The darkness wasn’t absolute after all.

She triggered the light switch again and kicked forward into the passage, taking steady breaths from the pony bottle. It seemed to take forever, and for a few seconds, she almost thought she had misread the signs, chosen the wrong passage despite the glow of distant daylight, but then she rounded a bend and saw the roots partially barricading the mouth of the tunnel.

She wriggled through and saw the shimmering blue circle of light fifteen feet away and just a few feet above her head.

She disconnected her buoyancy compensator from the main line and attached the octopus to it, filling it up so there would be nothing dragging her down, and then kicked out for the center, but something held her fast. Her flipper was caught in the tangle of roots.

Miranda felt like screaming. She thrashed for a moment, trying to tear her foot loose, but then stopped herself. Maybe she didn’t need the flipper to reach the surface, but then again, maybe she would.
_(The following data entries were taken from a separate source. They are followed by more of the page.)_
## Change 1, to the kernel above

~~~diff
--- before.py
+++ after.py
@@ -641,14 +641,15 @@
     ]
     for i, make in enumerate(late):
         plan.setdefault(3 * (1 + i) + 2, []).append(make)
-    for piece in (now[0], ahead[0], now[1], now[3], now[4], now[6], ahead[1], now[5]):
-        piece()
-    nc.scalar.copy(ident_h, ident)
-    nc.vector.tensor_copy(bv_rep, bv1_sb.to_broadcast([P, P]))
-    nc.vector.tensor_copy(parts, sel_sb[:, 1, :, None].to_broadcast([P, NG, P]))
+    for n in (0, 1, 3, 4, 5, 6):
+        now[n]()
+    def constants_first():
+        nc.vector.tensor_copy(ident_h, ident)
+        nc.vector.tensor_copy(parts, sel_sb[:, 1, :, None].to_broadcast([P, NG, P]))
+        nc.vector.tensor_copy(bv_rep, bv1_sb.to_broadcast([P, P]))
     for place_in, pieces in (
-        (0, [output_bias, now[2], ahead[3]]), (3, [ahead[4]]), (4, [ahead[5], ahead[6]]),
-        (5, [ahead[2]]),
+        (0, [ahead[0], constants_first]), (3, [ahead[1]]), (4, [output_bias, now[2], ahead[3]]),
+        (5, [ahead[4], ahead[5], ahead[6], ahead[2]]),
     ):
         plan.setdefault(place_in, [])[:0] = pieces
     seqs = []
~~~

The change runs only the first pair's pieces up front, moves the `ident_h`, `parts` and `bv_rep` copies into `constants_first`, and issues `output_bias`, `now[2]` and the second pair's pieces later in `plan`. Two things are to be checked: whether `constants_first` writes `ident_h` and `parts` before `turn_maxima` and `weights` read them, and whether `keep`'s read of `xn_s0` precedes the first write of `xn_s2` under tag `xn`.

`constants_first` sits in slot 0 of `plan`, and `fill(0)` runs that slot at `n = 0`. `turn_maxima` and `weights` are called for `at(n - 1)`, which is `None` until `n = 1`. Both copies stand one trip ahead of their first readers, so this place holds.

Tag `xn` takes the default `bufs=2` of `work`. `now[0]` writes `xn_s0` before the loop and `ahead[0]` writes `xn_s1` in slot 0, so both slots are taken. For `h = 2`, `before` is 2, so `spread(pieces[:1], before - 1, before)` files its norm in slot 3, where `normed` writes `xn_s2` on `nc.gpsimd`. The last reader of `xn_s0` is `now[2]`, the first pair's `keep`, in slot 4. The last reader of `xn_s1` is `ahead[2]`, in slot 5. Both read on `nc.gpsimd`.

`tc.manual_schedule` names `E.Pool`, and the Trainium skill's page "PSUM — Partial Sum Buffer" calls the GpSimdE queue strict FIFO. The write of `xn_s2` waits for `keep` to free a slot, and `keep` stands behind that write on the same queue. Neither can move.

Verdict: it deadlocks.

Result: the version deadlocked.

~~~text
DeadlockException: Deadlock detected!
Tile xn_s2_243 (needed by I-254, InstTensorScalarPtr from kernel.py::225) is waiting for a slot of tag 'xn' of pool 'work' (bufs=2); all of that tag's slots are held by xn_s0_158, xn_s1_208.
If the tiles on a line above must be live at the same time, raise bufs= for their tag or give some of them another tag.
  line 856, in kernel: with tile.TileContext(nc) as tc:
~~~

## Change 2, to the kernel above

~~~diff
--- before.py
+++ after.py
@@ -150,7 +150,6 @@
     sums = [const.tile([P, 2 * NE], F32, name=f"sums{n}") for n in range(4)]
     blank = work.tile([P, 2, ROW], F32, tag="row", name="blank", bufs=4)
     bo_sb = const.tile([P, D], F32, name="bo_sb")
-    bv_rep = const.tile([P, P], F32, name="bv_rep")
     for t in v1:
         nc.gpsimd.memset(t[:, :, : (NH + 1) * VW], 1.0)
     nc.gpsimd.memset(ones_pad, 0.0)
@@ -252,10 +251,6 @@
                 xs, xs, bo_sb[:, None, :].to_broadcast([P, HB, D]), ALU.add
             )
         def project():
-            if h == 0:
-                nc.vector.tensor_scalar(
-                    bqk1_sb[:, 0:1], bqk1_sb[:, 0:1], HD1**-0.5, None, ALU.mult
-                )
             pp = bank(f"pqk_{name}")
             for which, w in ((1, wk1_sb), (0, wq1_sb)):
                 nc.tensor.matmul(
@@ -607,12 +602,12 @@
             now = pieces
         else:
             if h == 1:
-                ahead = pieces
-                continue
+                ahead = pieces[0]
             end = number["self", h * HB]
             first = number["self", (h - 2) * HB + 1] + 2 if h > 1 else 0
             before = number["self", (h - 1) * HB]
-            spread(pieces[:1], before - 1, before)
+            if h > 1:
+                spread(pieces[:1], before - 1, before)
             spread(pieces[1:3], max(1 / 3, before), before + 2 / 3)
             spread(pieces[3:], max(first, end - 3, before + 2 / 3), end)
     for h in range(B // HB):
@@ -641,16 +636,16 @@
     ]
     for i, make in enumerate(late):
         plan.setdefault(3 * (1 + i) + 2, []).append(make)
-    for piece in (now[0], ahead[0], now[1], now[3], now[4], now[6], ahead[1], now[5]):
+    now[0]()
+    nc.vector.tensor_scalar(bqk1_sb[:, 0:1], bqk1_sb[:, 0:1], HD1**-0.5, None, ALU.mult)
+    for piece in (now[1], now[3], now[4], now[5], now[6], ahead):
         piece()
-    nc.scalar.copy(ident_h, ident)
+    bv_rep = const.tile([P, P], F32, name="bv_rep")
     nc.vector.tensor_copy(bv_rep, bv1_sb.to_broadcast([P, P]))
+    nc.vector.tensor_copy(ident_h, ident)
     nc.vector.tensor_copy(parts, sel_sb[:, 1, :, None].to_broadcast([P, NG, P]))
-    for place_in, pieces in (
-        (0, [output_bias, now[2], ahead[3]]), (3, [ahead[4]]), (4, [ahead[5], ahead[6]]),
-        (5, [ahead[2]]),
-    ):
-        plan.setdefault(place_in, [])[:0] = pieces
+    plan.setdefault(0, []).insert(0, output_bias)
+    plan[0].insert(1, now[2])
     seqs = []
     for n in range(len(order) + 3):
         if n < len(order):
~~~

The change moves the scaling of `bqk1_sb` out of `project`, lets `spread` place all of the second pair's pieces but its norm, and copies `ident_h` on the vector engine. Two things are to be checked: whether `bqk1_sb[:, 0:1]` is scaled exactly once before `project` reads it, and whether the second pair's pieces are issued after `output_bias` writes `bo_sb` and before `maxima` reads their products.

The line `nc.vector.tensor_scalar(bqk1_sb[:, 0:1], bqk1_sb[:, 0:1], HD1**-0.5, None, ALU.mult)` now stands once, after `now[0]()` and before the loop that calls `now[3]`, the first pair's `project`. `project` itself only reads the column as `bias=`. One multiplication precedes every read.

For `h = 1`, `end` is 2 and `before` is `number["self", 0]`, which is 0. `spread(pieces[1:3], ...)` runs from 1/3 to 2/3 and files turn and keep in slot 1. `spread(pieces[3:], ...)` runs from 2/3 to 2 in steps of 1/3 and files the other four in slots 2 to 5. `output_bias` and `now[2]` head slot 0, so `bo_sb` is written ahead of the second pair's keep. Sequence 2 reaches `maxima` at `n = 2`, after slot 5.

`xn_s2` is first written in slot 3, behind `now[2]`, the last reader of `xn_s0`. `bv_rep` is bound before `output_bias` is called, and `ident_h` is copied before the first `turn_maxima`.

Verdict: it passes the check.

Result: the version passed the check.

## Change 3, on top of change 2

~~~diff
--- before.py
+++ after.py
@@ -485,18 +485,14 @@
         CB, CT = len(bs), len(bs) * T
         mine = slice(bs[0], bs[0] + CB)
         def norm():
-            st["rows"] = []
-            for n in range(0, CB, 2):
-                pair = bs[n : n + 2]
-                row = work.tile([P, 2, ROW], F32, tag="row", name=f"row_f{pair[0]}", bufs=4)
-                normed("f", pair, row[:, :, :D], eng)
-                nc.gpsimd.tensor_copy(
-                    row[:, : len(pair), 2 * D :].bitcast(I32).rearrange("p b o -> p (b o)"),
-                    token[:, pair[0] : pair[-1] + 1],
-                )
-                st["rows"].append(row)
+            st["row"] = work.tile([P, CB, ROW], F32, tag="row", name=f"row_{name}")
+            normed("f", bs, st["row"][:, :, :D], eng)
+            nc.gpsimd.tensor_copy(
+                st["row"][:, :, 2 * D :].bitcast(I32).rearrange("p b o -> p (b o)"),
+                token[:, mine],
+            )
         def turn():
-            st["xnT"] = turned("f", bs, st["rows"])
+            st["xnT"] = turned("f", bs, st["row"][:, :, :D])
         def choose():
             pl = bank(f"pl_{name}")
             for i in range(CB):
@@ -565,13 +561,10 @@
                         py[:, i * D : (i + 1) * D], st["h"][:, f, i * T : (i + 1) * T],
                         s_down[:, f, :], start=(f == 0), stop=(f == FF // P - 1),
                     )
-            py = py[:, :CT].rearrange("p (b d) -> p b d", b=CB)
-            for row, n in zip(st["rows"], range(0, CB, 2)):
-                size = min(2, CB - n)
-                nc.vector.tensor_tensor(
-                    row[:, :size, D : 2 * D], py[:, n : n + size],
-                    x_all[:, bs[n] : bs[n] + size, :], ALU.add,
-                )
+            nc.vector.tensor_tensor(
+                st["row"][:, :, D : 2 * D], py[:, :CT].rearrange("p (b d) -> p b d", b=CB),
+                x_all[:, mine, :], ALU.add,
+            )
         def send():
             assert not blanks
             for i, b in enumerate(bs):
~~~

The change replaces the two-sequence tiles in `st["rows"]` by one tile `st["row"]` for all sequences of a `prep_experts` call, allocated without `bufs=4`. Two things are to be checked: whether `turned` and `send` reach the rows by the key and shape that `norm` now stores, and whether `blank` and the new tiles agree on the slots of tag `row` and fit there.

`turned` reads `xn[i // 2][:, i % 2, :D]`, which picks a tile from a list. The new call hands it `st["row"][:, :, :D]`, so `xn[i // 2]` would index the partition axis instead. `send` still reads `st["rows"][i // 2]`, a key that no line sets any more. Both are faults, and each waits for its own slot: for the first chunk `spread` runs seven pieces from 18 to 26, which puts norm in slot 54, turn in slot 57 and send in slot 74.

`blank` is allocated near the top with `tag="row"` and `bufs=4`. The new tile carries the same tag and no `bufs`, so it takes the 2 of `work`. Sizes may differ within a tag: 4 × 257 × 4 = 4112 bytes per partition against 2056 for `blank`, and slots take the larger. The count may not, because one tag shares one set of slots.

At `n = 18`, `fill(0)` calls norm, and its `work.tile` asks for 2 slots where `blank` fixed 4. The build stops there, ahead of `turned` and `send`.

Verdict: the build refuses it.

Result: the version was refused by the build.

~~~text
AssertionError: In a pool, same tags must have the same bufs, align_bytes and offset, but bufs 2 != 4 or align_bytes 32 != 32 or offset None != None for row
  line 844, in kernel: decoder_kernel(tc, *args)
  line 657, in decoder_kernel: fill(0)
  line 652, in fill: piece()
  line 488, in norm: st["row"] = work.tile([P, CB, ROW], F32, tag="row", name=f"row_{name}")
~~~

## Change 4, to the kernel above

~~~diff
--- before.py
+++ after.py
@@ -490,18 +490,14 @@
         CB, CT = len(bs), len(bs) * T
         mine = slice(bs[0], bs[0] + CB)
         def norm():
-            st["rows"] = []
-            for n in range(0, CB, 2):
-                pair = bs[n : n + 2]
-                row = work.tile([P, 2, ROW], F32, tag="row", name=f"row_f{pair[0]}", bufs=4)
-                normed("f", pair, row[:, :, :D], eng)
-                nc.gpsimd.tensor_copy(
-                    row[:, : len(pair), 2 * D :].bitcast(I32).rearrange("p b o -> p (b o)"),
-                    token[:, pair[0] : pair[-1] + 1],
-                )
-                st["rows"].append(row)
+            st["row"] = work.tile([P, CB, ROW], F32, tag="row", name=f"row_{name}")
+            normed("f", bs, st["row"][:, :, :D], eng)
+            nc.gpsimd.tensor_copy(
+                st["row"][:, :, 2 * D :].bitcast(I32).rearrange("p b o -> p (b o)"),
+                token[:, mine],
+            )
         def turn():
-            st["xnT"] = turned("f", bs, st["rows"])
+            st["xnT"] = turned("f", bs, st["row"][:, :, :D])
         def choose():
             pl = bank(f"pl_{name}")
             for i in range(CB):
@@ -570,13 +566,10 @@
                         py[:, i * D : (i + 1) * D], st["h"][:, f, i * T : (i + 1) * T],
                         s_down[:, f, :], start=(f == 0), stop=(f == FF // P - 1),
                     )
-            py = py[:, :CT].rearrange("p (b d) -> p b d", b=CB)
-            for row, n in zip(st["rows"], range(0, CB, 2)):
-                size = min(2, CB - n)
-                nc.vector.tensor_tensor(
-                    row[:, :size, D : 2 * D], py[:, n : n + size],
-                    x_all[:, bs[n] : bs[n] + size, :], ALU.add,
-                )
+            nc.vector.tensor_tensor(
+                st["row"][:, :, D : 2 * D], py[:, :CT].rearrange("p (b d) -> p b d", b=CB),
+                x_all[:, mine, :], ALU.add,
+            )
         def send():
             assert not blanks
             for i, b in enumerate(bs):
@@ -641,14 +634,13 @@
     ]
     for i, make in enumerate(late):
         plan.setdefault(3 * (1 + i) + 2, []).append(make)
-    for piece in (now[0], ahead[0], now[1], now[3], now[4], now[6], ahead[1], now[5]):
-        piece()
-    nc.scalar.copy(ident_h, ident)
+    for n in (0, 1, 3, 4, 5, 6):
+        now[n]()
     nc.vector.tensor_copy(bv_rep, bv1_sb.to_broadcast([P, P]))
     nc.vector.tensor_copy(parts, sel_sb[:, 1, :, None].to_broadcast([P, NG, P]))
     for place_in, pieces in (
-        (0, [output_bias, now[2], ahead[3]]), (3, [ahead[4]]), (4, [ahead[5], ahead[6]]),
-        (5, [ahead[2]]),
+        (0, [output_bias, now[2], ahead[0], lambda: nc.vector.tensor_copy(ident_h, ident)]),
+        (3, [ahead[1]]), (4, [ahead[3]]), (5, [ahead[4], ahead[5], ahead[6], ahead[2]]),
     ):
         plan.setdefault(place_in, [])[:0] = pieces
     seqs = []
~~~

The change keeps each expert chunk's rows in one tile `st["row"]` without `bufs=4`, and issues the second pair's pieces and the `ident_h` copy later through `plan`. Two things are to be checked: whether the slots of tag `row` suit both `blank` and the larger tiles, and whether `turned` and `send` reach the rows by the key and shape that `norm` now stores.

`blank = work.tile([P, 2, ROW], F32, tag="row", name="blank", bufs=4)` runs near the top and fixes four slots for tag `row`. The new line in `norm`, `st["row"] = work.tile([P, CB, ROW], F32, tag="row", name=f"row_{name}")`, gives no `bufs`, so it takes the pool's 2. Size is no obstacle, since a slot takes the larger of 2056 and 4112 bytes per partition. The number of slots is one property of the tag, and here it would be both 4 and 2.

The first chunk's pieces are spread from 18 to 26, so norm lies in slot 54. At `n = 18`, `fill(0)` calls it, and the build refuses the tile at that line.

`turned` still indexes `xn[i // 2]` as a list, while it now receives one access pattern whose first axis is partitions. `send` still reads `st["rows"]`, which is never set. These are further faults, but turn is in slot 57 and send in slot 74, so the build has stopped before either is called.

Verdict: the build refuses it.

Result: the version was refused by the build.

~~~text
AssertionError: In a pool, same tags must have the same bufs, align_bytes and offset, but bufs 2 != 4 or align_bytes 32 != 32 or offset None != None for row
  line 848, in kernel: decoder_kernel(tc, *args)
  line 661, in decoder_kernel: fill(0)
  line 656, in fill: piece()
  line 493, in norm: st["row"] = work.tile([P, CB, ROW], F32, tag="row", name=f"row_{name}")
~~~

She willed herself to a calm state once more and used her arms to propel herself backward, until the pressure on her ankle lessened. A slight twist of the foot was all it took to slip free, allowing her to kick herself away, shooting through the water like a torpedo.

As she neared the shimmering plane that marked the transition from one environment to another, the image of the surface world came clearly into view. She could see her father, leaning out over the edge, staring anxiously into the depths, even though he surely must have seen her.

Miranda broke through the surface and spit out the mouthpiece of the octopus, sucking in fresh air greedily, even though the pony bottle wasn’t empty.

“Dad,” she gasped. “I’m okay.” She pushed the mask up onto her forehead and gasped down another breath. “You won’t believe what I found.”

His expression did not change, and as she gazed up at him, she could tell from the set of his jaw that he was not merely worried, but in pain. “That’s great, honey,” he said, his voice barely a whisper, as if merely speaking intensified his agony.

“Dad, what’s wrong? Is it your lungs?”

Despite being a non-smoker and leading a healthy active life, Charles Bell had been diagnosed with chronic obstructive pulmonary disease, which was why Miranda, and not Bell himself, had made the dive into the cenote. She felt a pang of guilt at the thought that her solo dive and the fact that she had clearly pushed well beyond the limits of safety might have induced a stress-related flare-up.

He was breathing fast, breathing hard, but without difficulty. Whatever was causing him distress, it wasn’t his COPD.

“Dad?”

Another face came into view, a man with a swarthy weathered complexion and the distinctive broad facial features of someone of Maya ancestry. “Si, señorita,” the man said, and then continued in broken English. “Come up out of there and show us what you found.”

And then he pushed Charles Bell forward, just enough to show Miranda the knife pressed to her father’s throat.

Miranda’s blood froze in her veins. She took a deep breath, and raised her hands out of the water. Her buoyancy compensator kept her from sinking. “Hey, take it easy. Don’t hurt him.”

“Come out of there,” the man said again, giving Bell an emphatic shake.

Miranda lowered her hands into the water and dog-paddled over to the rope ladder hanging down from the edge of the cenote. She held herself in place with one hand, and with the other reached down to remove her flippers. Her plan was to also draw the knife sheathed to her right calf, but before she could do this, the man with the knife leaned out to keep an eye on her. She decided to leave the knife where it was. With one thumb hooked around the ankle straps of the fins, she began pulling herself up the ladder.